表示された連絡先を使わず、正規窓口を確認するための例示会話です。

実在の相談記録ではありません。本文で確認した事実を、迷いやすい場面に置き換えています。

みゆ

警告画面に電話番号があります。画面を閉じる前に、そこへ電話して確認した方がいいですか?

先生

表示された番号は使いません。電話、ダウンロード、情報入力をしていなければ、まずブラウザを閉じます。必要な確認は、自分で開いた公式サイトや公式アプリから進めます。

みゆ

もう電話して、遠隔操作アプリを入れるよう言われた場合はどうしますか?

先生

相手の指示を止め、何を許可したかで対応を分けます。
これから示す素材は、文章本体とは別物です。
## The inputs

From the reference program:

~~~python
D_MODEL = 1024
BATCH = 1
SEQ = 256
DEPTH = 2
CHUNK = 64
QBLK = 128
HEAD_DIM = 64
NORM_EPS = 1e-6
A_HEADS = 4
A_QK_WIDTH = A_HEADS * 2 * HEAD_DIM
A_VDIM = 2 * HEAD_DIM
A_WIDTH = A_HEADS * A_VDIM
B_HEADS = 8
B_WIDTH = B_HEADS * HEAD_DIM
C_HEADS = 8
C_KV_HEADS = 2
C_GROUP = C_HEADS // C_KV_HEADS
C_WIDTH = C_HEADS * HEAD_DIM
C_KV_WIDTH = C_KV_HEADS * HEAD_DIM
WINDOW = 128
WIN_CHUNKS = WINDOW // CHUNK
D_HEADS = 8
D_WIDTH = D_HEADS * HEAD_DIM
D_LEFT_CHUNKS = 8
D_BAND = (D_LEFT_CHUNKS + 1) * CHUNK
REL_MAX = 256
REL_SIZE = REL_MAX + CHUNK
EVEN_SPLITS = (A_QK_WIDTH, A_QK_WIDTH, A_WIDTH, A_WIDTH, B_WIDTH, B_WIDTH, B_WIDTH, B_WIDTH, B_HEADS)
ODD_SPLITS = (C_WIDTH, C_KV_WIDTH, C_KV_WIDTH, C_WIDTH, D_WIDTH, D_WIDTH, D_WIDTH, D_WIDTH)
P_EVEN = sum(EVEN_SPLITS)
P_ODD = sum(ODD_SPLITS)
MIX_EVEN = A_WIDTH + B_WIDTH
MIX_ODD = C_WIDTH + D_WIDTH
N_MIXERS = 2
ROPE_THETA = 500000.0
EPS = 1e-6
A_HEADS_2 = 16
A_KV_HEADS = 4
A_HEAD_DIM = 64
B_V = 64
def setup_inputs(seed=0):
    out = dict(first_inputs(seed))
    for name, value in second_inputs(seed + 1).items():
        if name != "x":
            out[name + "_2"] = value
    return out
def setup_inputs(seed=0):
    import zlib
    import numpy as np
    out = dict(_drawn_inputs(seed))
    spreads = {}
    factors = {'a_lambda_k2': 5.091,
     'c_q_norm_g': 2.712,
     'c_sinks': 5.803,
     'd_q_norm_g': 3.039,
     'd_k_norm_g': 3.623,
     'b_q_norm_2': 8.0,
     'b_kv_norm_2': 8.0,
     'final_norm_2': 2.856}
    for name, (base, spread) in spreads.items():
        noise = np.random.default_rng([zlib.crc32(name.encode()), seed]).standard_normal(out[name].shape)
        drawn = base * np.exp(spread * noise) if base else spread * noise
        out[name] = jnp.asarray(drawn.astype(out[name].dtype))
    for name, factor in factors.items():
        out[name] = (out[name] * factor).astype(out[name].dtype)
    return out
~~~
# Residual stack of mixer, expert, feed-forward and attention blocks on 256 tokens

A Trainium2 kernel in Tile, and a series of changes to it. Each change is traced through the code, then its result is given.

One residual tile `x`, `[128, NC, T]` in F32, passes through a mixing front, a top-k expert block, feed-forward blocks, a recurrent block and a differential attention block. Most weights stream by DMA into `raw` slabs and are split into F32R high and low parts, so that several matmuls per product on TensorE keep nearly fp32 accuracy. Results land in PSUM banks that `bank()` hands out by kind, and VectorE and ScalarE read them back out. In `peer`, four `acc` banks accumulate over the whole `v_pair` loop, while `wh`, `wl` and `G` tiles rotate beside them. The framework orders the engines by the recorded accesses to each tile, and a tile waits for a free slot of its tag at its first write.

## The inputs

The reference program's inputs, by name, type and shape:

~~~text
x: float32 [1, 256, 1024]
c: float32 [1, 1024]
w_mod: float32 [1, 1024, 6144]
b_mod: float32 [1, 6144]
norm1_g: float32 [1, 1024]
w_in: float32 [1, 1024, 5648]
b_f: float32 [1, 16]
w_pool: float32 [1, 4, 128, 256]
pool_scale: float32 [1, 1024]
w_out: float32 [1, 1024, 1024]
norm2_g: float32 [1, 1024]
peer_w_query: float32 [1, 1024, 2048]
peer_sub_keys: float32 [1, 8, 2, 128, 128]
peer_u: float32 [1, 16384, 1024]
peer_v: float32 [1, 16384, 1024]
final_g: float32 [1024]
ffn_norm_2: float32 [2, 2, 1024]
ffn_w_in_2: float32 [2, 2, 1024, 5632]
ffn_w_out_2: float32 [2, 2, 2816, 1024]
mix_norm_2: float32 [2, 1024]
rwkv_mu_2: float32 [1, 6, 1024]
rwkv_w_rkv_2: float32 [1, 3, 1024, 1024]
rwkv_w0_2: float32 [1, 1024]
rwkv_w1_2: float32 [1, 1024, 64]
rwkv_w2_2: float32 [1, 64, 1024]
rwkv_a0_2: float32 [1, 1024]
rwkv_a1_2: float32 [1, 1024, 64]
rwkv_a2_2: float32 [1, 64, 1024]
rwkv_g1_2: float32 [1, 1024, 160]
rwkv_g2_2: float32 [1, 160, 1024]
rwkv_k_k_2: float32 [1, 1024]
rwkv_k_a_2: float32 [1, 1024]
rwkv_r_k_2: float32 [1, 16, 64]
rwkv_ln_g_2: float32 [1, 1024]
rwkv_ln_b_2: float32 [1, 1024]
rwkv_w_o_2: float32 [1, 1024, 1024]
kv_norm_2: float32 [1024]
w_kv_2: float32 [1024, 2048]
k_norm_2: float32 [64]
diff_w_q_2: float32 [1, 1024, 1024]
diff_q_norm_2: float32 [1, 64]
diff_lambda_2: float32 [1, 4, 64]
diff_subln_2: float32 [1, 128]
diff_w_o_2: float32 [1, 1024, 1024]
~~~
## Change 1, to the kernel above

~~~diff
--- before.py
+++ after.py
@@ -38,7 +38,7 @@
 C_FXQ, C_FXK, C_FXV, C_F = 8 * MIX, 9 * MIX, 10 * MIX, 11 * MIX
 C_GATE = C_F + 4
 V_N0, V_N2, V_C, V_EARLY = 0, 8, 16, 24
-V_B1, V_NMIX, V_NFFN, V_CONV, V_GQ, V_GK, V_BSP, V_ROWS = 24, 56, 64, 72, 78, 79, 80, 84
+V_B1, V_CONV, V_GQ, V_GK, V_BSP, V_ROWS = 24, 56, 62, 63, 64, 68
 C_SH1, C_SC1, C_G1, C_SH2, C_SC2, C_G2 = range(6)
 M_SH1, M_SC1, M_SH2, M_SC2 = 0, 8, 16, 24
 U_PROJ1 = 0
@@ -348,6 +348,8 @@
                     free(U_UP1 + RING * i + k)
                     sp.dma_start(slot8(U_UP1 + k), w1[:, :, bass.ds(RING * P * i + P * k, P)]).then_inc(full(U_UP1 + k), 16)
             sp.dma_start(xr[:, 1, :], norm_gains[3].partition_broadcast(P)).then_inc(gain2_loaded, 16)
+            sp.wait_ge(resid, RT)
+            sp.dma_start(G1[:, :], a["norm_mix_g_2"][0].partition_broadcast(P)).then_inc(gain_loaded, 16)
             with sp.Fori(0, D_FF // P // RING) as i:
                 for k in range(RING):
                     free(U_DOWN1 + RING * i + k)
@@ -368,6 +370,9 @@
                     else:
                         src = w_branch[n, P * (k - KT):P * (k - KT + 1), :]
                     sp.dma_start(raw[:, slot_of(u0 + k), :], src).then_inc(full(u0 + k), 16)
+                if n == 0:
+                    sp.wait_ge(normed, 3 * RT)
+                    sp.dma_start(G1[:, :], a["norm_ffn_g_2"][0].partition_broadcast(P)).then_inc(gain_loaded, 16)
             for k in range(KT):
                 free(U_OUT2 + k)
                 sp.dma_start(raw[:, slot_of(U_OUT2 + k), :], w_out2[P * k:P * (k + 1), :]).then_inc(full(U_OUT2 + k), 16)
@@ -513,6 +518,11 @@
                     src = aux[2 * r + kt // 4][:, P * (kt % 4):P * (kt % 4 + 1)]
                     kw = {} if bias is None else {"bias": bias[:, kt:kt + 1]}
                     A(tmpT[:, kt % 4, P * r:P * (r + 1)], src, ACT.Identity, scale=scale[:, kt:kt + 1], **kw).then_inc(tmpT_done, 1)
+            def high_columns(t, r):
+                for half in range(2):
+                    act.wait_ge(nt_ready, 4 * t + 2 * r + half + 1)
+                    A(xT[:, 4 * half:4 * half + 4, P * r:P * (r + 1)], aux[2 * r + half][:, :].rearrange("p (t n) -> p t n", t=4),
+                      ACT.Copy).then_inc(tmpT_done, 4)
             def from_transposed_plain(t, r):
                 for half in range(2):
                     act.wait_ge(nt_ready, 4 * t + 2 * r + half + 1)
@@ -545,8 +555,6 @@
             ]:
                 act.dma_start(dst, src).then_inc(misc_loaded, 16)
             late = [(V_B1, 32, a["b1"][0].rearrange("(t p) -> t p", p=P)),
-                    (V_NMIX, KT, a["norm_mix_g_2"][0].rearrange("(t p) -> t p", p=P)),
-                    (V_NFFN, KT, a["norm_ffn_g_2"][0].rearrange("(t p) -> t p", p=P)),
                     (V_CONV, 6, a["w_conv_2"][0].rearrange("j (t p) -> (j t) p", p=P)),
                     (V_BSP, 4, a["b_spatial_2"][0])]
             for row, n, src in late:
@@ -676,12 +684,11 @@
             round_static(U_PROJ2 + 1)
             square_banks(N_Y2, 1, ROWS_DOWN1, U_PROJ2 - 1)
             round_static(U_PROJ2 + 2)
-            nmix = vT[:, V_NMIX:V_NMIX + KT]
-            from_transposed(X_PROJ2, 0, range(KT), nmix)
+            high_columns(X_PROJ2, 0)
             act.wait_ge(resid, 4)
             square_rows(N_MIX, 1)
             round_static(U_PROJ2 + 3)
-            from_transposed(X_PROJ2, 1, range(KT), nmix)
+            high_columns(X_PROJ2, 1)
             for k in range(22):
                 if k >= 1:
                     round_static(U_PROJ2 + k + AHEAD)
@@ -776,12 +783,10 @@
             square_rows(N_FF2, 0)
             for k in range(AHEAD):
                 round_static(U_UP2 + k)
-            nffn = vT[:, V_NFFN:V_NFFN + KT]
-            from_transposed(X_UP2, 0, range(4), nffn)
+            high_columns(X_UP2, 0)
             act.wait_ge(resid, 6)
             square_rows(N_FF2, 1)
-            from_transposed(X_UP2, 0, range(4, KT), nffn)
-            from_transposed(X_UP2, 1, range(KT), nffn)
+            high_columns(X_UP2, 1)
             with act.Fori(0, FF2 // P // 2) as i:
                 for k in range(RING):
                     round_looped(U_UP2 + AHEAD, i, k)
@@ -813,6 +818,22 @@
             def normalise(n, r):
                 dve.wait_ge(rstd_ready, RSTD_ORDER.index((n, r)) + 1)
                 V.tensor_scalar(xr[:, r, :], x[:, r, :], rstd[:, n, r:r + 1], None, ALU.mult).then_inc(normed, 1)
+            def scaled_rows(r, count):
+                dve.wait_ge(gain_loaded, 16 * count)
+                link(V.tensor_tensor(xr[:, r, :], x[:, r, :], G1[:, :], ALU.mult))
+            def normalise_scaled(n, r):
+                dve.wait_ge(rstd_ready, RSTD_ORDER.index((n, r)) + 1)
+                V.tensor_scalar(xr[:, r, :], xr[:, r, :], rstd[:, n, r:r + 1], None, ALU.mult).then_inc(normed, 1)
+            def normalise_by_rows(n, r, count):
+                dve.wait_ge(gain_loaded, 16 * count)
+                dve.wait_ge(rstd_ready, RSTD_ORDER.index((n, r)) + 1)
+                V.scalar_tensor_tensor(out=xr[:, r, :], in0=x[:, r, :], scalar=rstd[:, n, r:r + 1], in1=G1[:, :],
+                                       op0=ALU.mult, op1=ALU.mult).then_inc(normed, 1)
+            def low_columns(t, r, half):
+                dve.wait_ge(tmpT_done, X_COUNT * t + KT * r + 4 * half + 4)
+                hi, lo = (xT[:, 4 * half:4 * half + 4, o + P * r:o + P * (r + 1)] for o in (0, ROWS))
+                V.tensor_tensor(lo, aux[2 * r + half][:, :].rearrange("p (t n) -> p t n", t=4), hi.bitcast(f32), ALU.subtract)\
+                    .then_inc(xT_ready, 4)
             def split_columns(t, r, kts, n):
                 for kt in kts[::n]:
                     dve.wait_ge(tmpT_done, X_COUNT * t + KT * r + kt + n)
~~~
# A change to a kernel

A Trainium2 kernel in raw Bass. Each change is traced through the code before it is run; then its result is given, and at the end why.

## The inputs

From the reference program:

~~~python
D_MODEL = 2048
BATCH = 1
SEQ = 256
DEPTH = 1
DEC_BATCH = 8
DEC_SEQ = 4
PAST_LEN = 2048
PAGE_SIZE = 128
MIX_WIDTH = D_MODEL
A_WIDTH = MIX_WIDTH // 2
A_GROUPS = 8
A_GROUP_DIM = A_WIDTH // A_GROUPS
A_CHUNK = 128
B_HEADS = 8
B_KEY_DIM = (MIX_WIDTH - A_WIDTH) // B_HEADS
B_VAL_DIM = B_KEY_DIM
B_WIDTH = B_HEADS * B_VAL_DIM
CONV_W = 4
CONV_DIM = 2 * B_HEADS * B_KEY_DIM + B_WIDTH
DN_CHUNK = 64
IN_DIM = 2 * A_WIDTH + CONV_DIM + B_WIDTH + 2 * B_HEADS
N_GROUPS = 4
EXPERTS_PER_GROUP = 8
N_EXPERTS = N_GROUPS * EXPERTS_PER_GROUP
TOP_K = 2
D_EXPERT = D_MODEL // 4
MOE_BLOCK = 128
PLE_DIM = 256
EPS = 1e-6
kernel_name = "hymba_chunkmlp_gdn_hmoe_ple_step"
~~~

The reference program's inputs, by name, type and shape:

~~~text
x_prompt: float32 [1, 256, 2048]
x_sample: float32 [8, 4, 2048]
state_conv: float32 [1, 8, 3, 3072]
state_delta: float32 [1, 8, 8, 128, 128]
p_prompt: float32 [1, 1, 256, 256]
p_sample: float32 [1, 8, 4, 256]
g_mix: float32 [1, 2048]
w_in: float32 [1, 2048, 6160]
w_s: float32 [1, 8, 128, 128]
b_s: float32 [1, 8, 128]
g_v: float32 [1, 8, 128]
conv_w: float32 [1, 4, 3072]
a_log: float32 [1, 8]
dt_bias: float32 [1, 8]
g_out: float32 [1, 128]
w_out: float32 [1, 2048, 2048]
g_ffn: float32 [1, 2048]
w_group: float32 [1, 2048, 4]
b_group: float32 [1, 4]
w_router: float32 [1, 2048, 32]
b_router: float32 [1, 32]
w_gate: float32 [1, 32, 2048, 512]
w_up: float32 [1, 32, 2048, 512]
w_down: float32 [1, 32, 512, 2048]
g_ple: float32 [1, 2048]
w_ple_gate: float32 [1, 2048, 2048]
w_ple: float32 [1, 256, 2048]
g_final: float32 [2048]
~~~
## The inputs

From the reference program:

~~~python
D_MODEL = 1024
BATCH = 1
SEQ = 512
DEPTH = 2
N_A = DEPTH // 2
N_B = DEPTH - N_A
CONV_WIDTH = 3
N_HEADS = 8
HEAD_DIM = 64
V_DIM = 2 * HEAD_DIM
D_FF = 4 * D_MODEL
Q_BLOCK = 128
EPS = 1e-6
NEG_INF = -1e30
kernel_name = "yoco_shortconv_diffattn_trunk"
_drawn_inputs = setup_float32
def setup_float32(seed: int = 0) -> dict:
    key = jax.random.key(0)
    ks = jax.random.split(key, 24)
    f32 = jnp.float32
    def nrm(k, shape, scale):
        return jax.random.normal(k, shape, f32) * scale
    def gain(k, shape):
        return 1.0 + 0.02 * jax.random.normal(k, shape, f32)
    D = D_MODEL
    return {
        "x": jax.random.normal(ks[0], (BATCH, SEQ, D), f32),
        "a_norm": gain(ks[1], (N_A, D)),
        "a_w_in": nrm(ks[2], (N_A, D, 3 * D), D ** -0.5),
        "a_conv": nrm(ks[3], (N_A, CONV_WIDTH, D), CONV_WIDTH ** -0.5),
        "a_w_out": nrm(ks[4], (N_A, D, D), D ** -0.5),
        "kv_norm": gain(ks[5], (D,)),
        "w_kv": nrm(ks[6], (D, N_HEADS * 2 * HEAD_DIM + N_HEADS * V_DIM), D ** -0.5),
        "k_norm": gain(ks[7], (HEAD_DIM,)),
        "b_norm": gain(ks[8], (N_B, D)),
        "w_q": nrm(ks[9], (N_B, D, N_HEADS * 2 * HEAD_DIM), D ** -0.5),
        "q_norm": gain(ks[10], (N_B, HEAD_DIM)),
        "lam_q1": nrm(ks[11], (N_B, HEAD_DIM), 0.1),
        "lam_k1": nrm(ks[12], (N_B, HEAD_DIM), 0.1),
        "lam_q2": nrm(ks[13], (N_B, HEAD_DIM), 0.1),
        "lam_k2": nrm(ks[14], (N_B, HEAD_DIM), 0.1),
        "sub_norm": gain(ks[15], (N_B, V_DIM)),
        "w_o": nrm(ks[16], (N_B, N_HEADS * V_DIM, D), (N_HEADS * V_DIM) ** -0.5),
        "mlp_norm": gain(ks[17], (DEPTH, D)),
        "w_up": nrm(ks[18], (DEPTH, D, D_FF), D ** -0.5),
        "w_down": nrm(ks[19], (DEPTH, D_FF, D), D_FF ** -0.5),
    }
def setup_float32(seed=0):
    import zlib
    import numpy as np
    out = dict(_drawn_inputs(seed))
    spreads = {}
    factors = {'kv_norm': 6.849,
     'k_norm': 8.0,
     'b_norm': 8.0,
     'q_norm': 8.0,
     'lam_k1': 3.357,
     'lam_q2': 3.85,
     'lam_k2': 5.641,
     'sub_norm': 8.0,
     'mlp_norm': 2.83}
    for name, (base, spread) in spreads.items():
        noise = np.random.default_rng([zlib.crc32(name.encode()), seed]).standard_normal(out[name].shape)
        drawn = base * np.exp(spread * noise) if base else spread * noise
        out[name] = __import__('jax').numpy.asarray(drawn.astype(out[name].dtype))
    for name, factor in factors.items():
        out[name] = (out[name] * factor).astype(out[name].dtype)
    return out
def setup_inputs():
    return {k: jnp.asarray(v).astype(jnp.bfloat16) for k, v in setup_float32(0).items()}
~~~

遠隔操作を許可した、パスワードや支払い情報を渡した場合は、表示の相手ではなく正規窓口へ連絡します。

警告や連絡の真偽を判断する

ウェブ閲覧中に突然大きな警告や警告音を出し、表示した番号への電話を促す連絡は、画面内の情報を使わずに閉じます。

警告の見た目だけで端末の感染を確定することはできません。

一方で、正規のサポートが必要な場合も、表示された番号や突然届いた連絡を入口にする必要はありません。

サービス名を自分で検索して公式サイトを開くか、端末に入れている公式アプリからサポート窓口を探します。

Microsoftは、依頼していないテクニカルサポートの電話を行わないことや、正規のエラーメッセージに通話用の電話番号は含まれないことを案内しています。

Appleも、予期しない連絡でパスワード、確認コード、財務情報、金銭を求められた場合は、会社へ直接確認するよう案内しています。

これらの案内を、すべての事業者へ無条件に広げることはできません。

事業者ごとの公式窓口を、SMS、電話、ポップアップとは別の経路で確認してください。

遠隔サポートを許可する前に確認する

遠隔操作ソフトは、正規サポートでも使われる場合があります。

アプリ名だけで、正規か詐欺かを決めることはできません。

遠隔操作を許可する前に、次の項目をサービス提供者の公式情報と照合します。

  • 会社名と担当部署
  • 依頼したサポートとの関係
  • 作業の目的と内容
  • 使用するアプリ名と公式入手先
  • 接続を終了する方法
  • 作業後に削除や設定の復旧が必要か

突然の電話やポップアップから誘導された相手は、その場の説明だけでは確認できません。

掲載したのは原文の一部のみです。